Mi marido ha resultado un optimista, de un tiempo para acá, después de pasar un promedio de dos horas en el tráfico, llega del trabajo para servirse un trago y repetir: “Tú vas a ver, es inminente, en menos de un año el tráfico en Caracas se acaba”.
El padre de mis hijos no cree que a corto plazo el gobierno decida aumentar el precio de la gasolina, ni sueña con que el transporte público mejore, ni siquiera tiene la esperanza que regrese el plan “pico y placa” en el que los carros, según el final de sus placas, tendrán horario restringido durante un día a la semana. No, para mi marido la disminución del tránsito automotor se deberá a un conjunto de razones más sencillas.

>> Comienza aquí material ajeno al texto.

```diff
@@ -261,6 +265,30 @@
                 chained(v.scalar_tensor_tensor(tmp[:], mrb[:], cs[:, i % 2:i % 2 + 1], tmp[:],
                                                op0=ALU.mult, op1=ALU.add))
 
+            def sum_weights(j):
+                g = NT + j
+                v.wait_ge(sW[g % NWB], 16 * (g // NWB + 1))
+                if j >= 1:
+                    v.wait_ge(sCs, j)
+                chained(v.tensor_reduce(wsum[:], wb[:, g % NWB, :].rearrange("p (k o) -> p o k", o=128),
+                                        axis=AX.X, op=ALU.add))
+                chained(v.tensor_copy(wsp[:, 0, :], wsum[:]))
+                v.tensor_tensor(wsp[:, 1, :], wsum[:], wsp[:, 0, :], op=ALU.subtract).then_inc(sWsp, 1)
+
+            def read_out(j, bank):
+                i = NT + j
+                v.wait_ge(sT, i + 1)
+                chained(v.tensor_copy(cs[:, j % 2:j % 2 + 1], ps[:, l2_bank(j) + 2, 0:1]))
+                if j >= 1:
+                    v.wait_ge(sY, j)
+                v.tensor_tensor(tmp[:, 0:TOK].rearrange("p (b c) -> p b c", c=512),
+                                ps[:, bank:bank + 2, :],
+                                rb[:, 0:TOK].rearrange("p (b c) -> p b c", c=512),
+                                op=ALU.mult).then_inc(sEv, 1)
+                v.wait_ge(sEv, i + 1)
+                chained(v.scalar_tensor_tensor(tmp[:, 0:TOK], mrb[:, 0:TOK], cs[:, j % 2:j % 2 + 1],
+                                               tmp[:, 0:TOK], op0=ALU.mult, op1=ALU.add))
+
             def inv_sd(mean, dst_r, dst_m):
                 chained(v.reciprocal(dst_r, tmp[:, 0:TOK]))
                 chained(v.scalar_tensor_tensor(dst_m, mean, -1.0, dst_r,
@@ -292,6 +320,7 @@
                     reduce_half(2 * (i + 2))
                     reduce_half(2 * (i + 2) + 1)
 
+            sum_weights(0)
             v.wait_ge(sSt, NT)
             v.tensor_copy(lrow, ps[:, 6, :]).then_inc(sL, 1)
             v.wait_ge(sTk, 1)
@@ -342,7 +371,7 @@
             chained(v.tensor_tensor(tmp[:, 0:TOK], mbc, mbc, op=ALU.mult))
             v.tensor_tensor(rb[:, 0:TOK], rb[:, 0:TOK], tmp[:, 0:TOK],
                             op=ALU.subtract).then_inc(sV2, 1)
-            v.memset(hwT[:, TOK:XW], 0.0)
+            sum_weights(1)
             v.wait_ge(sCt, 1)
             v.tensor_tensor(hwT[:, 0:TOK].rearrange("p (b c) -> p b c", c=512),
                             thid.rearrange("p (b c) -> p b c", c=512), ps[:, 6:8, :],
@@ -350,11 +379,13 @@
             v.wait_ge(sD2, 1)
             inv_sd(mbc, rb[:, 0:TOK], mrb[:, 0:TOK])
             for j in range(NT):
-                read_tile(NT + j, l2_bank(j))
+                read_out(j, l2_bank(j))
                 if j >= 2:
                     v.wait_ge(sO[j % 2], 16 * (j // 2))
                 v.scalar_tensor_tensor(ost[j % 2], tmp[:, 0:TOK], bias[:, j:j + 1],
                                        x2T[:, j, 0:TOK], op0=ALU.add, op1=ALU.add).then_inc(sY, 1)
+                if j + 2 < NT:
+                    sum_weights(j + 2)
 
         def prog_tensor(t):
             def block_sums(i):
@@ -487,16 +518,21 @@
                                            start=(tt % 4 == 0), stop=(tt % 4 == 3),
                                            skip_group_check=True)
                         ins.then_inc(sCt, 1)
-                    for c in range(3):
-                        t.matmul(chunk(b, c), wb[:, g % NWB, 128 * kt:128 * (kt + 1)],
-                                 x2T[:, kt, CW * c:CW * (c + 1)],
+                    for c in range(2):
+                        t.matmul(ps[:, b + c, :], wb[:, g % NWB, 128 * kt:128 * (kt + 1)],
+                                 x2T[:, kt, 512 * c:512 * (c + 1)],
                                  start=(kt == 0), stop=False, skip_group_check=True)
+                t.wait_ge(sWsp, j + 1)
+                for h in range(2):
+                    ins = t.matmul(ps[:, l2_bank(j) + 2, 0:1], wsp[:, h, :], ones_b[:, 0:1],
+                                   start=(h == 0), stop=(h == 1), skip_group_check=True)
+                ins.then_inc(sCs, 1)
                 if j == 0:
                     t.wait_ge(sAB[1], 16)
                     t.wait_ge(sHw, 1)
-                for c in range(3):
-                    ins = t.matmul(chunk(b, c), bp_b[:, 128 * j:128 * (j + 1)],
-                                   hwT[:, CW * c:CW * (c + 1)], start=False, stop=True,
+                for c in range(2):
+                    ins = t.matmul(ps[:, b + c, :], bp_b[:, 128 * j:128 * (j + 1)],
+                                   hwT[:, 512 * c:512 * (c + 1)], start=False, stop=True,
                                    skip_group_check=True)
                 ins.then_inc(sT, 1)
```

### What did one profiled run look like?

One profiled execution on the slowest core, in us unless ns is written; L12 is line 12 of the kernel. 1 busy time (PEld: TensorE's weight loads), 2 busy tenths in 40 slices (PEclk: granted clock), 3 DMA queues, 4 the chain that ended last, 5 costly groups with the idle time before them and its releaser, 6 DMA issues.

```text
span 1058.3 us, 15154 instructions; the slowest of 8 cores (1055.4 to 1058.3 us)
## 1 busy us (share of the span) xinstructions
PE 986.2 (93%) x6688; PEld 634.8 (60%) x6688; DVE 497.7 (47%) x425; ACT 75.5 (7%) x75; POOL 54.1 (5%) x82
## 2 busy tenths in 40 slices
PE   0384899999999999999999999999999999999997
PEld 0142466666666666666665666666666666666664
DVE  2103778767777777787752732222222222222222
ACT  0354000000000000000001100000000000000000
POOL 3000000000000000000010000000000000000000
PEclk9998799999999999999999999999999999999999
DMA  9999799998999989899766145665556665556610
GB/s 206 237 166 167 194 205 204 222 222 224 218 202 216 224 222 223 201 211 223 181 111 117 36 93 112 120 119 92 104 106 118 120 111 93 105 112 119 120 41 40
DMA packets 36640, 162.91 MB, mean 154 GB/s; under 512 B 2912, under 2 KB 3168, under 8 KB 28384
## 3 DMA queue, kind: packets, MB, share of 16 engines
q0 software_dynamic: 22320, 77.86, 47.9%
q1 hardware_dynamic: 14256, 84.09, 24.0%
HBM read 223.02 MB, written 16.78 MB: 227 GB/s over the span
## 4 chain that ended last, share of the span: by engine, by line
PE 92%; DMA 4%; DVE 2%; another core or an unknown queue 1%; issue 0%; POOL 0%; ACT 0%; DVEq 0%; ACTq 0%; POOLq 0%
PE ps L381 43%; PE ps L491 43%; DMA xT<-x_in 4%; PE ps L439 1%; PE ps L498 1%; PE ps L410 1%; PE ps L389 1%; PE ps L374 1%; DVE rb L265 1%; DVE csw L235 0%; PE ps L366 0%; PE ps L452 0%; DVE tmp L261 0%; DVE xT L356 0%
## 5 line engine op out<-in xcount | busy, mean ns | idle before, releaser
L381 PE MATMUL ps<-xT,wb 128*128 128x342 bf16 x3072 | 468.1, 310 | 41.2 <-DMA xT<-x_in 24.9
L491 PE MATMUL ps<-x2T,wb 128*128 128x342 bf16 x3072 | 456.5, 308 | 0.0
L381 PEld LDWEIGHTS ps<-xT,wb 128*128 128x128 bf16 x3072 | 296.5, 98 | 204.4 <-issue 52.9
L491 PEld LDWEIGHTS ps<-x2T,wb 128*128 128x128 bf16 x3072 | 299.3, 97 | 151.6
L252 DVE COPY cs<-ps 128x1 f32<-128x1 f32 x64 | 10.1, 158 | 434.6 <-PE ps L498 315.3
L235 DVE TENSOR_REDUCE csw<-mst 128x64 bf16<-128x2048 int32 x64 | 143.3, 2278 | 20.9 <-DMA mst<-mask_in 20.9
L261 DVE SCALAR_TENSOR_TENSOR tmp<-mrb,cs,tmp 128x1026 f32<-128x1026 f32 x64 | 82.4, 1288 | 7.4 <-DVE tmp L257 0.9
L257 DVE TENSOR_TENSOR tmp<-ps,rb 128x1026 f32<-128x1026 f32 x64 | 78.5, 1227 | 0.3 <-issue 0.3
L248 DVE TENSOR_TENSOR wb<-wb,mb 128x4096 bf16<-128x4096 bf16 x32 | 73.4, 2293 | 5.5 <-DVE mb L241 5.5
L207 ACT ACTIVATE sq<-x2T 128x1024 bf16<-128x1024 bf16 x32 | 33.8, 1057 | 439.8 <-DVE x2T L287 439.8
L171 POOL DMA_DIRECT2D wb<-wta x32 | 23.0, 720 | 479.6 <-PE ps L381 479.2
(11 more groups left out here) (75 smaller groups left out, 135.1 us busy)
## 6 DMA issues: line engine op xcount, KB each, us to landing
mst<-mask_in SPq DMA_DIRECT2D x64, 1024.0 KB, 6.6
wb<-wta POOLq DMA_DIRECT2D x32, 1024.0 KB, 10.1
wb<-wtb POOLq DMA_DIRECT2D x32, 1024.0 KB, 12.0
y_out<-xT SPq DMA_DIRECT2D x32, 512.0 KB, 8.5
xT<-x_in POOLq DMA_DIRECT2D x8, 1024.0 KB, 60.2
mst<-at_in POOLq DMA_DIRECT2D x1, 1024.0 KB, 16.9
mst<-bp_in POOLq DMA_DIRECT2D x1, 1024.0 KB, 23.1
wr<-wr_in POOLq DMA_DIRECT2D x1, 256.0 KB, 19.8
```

Pone por ejemplo nuestro vecino Chacao, el lomito de las alcaldías, poca densidad de población, buena recolección de impuestos, y un fiscal en cada esquina asegurándose de que las leyes de tránsito se cumplan. Pero en este municipio construyeron unos policías acostados del tamaño de murallas, que nadie sabe cómo atravesarlos: si de ladito, si apenas pisando el acelerador; del modo que lo hagamos nuestros carros siempre sonarán: “¡Klang, klang!”, como si algo se desprendiera del chasis.
El Municipio Libertador, donde resido, no tiene el problema de los gigantescos policías acostados, pero los huecos en las calles se han vuelto unas troneras, y a pesar de que estamos en vísperas de elecciones municipales, a quienes les corresponde el mantenimiento de las vías, ni pendientes. Los huecos son tan grandes, pero tan grandes, no por lo profundo sino por lo erosionados, que los vecinos que no tenemos camionetas 4X4, estamos pensando seriamente cambiar nuestros ya desbaratados carritos, por mulas.
El pésimo estado de la vialidad no es sufrimiento exclusivo de los vecinos de Libertador, en El Hatillo la están pasando peor: el camino en La Guairita vía al Cementerio del Este se ha vuelto intransitable de la cantidad de huecos quizás originados por el paso de camiones de carga pesada para la construcción de una ciudadela de edificios a un lado de la Cueva del Indio. Cuando llueve de noche, un guía improvisado, con un farol en una mano y una lata de leche para las propinas en la otra, ayuda a los conductores que regresan del cementerio a encontrar un espacio por donde pasar entre el lodazal.
Cuando a consecuencia de tantos huecos y enormes policías acostados por fin se nos echa a perder el carro, o si chocamos, costará Dios y su ayuda encontrar repuestos porque no hay dólares para eso. Si terminamos desahuciando nuestros pobres carritos, o si pasamos por el mal rato de que nos los roben, aunque pague el seguro, si queremos comprar uno nuevo y llamamos a una agencia, no hay carros disponibles. Es necesario anotarse en una lista de espera que puede durar años antes de conseguir un carro cero kilómetro. Tampoco faltan los vivos anotados en varias listas que logran comprar los carros a precio de agencia, para luego revenderlos con un sobreprecio de treinta por ciento.
Y si tras mucho sacrificio por fin compramos un carrito, nuevo o usado, ¿para qué? para que tarde o temprano se desbarate en un policía acostado de Chacao, o caiga en un hueco en El Hatillo, o en una tronera en Libertador, o nos los roben. ¿Y cuánto tiempo nos costará reemplazarlo o pasará en el taller esperando repuesto? Por eso el optimista de mi marido dice que el tráfico de Caracas, de que se acaba, se acaba. Publicado el 15 de noviembre en El Nacional.